_Work item_
The output is the lines below from the one with "L0_gnn_W: float32 [8, 256, 256]" through the one with "L0_ffn_gamma: float32 [256]", both included, printed exactly and with no other line.

Records from a data source:
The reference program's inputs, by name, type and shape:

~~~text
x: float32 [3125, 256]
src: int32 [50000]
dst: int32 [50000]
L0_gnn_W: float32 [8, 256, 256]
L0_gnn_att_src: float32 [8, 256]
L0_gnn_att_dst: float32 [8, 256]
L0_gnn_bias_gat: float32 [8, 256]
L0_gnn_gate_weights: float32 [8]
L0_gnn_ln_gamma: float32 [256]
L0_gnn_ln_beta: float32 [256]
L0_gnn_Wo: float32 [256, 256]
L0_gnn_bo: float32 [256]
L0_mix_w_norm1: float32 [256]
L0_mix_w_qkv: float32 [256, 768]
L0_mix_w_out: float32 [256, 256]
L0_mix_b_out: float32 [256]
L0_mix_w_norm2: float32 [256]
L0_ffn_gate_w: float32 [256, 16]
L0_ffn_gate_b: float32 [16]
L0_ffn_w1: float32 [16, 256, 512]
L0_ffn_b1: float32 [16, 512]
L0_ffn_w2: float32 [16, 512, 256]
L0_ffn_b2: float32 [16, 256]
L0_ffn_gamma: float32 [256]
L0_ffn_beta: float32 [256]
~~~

_Result below_
L0_gnn_W: float32 [8, 256, 256]
L0_gnn_att_src: float32 [8, 256]
L0_gnn_att_dst: float32 [8, 256]
L0_gnn_bias_gat: float32 [8, 256]
L0_gnn_gate_weights: float32 [8]
L0_gnn_ln_gamma: float32 [256]
L0_gnn_ln_beta: float32 [256]
L0_gnn_Wo: float32 [256, 256]
L0_gnn_bo: float32 [256]
L0_mix_w_norm1: float32 [256]
L0_mix_w_qkv: float32 [256, 768]
L0_mix_w_out: float32 [256, 256]
L0_mix_b_out: float32 [256]
L0_mix_w_norm2: float32 [256]
L0_ffn_gate_w: float32 [256, 16]
L0_ffn_gate_b: float32 [16]
L0_ffn_w1: float32 [16, 256, 512]
L0_ffn_b1: float32 [16, 512]
L0_ffn_w2: float32 [16, 512, 256]
L0_ffn_b2: float32 [16, 256]
L0_ffn_gamma: float32 [256]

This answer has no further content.